The second batter, Joe Morgan, caught Ellis’s first pitch with his kidney. First and second, nobody out. Third up: Dan Driessen. Ellis’s opening shot sailed high and inside for a ball. The second pitch found the middle of Driessen’s back.
The bases were now loaded, but the pitcher was hardly deterred. Cincinnati’s cleanup hitter, Tony Perez, took stock of the carnage and realized his only possible salvation was to stay light on his feet. He proceeded to dance around four straight offerings—including a near wild pitch that flew behind him and over his head—to draw a walk and force in the game’s first run. When Ellis went 2-0 to Johnny Bench, Pirates manager Danny Murtaugh couldn’t take any more and removed the pitcher from the game.

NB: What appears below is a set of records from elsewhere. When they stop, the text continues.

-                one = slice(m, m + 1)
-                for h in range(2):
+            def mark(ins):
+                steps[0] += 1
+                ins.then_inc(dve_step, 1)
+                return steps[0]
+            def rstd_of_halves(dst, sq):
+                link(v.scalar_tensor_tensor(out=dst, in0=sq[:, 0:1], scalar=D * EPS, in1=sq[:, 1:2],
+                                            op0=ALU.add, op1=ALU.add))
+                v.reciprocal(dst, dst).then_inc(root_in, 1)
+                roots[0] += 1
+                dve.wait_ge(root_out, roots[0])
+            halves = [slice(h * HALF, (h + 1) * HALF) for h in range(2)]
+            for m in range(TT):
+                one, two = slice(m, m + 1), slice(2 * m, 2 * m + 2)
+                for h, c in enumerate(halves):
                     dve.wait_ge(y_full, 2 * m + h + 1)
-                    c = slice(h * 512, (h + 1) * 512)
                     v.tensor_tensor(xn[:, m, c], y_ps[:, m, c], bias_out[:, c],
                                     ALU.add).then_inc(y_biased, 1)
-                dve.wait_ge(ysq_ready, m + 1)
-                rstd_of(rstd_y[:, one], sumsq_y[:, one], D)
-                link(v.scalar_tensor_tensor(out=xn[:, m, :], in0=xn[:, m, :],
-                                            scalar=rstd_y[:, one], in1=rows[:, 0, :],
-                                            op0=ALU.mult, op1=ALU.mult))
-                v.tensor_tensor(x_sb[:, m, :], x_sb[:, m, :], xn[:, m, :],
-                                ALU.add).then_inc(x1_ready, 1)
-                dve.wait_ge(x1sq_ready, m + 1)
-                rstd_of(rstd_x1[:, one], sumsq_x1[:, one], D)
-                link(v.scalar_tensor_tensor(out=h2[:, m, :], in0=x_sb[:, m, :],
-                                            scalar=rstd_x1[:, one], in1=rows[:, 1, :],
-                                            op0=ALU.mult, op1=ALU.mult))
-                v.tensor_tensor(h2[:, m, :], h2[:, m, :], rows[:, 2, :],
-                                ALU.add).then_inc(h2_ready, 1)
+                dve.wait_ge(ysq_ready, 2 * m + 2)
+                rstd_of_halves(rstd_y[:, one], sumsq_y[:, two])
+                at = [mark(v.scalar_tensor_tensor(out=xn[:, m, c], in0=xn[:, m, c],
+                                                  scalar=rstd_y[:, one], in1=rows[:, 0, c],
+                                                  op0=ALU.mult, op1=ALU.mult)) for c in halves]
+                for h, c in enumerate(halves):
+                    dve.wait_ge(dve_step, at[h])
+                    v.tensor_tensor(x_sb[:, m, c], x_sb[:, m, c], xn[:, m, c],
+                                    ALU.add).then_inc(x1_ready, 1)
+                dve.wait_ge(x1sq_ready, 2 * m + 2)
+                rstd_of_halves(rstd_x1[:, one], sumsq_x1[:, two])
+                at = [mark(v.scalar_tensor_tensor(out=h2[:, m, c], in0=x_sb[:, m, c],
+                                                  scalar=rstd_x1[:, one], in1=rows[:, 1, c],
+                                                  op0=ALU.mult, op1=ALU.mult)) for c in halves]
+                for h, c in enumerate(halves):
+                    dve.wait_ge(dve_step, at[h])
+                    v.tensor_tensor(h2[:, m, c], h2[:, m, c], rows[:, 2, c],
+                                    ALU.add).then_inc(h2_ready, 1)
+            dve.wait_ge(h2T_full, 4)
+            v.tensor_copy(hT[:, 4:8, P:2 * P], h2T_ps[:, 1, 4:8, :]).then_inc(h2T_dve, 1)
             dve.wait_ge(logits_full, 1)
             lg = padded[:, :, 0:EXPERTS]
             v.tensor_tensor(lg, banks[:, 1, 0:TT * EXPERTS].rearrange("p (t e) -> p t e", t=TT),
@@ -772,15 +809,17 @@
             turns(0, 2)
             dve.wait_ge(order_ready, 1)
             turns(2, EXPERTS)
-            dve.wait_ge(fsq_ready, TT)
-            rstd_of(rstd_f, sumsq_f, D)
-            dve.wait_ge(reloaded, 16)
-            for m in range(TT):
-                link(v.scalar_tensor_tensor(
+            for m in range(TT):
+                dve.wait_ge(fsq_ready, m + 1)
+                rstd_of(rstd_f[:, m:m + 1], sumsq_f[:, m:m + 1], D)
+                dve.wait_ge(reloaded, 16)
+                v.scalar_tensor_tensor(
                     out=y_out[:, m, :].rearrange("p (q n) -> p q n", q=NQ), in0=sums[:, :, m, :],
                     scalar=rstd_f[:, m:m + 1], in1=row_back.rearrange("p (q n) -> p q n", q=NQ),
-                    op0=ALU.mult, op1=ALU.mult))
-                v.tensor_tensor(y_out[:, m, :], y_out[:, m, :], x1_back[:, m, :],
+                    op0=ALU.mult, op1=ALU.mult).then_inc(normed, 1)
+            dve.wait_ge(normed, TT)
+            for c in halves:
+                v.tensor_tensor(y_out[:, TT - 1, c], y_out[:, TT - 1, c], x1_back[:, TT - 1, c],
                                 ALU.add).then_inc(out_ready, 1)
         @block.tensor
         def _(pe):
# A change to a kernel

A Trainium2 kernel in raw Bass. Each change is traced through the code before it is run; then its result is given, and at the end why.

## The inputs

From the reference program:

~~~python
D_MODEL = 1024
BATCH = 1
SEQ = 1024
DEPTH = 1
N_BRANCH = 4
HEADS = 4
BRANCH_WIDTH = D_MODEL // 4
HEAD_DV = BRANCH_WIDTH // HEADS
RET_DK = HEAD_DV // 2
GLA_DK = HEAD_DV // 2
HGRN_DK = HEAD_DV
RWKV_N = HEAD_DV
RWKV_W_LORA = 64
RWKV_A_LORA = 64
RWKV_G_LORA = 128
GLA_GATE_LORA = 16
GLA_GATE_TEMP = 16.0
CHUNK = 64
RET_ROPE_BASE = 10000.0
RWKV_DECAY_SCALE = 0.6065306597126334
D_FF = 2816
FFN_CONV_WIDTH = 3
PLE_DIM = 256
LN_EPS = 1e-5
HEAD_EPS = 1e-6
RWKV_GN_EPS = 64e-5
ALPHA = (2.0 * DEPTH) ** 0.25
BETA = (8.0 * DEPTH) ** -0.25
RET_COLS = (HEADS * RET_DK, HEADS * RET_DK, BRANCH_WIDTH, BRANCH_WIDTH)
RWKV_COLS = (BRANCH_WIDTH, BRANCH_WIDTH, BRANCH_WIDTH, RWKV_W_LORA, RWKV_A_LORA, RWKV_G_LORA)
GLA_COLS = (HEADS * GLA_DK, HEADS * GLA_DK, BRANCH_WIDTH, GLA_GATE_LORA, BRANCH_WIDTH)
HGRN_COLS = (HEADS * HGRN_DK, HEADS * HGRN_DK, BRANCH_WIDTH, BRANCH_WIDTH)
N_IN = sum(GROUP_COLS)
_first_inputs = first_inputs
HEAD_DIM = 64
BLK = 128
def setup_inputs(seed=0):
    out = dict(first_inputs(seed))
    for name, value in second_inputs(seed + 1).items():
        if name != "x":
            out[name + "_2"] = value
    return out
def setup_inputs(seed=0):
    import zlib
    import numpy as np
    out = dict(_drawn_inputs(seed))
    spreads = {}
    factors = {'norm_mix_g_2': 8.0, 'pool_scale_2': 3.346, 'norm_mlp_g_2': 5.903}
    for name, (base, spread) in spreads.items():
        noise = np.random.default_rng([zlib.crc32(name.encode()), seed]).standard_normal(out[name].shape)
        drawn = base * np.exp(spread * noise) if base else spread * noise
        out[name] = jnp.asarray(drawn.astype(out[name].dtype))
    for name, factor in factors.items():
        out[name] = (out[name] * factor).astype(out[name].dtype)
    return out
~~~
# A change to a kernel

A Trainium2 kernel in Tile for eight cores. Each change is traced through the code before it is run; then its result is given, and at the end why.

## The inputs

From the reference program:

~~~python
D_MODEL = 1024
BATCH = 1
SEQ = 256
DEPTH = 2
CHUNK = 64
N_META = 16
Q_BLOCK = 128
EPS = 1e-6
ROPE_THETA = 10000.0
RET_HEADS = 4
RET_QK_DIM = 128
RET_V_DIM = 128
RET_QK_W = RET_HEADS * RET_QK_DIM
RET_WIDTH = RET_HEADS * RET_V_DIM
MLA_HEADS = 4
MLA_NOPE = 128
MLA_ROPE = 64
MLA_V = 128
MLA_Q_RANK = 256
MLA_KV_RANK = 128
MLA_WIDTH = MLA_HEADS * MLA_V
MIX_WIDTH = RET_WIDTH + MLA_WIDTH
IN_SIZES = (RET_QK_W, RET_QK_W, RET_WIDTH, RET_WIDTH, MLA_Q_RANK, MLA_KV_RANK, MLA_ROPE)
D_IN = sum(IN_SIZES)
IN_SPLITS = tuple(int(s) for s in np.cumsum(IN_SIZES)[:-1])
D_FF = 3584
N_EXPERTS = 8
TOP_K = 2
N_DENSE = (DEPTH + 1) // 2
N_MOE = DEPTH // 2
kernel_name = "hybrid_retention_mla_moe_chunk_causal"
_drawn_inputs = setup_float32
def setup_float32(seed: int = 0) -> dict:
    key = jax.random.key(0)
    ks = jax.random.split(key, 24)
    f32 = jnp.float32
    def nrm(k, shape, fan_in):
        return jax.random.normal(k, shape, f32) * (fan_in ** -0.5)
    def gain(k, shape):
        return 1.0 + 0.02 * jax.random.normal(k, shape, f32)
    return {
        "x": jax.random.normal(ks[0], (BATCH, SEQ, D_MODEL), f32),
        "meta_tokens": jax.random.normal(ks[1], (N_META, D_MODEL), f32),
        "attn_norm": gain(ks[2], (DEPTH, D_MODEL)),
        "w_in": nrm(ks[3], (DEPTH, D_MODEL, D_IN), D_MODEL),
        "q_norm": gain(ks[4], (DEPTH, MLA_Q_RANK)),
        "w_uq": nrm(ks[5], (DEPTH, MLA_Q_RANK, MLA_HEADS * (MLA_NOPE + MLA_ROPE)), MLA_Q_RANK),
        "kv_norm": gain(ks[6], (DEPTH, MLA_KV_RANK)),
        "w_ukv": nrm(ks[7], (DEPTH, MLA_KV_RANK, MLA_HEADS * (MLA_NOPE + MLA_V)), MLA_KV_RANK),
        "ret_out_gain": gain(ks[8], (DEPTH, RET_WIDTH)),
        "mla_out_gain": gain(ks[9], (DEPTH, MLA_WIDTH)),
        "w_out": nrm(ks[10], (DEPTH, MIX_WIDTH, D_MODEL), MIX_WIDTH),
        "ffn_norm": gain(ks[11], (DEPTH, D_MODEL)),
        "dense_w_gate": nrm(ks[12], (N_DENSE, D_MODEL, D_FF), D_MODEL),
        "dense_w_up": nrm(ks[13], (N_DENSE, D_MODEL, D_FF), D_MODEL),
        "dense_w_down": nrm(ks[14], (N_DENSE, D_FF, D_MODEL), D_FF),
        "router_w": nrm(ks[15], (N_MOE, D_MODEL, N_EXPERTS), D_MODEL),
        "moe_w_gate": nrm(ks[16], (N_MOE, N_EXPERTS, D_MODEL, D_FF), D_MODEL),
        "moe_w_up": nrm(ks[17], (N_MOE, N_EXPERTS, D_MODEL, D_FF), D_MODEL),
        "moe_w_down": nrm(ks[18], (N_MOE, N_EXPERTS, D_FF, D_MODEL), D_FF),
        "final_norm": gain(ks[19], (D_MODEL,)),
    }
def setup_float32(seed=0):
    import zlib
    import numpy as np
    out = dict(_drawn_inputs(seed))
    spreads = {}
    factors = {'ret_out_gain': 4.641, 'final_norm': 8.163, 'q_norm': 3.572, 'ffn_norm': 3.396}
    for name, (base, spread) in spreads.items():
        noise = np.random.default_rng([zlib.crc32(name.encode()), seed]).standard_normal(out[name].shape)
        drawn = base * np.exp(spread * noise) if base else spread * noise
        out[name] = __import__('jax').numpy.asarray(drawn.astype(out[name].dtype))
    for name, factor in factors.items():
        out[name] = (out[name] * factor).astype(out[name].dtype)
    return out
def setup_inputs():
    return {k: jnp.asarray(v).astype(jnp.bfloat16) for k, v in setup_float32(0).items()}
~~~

“[Ellis’s] point was not to hit batters,” wrote Donald Hall in Dock Ellis in the Country of Baseball. “His point was to kick Cincinnati ass.” His point was also to inspire his teammates, to instill a measure of toughness in a languor-prone Pittsburgh squad. It might be coincidence, but after that game—which the Reds won, 5–3—the Pirates went 82-62 and won the National League East for the fourth time in five years.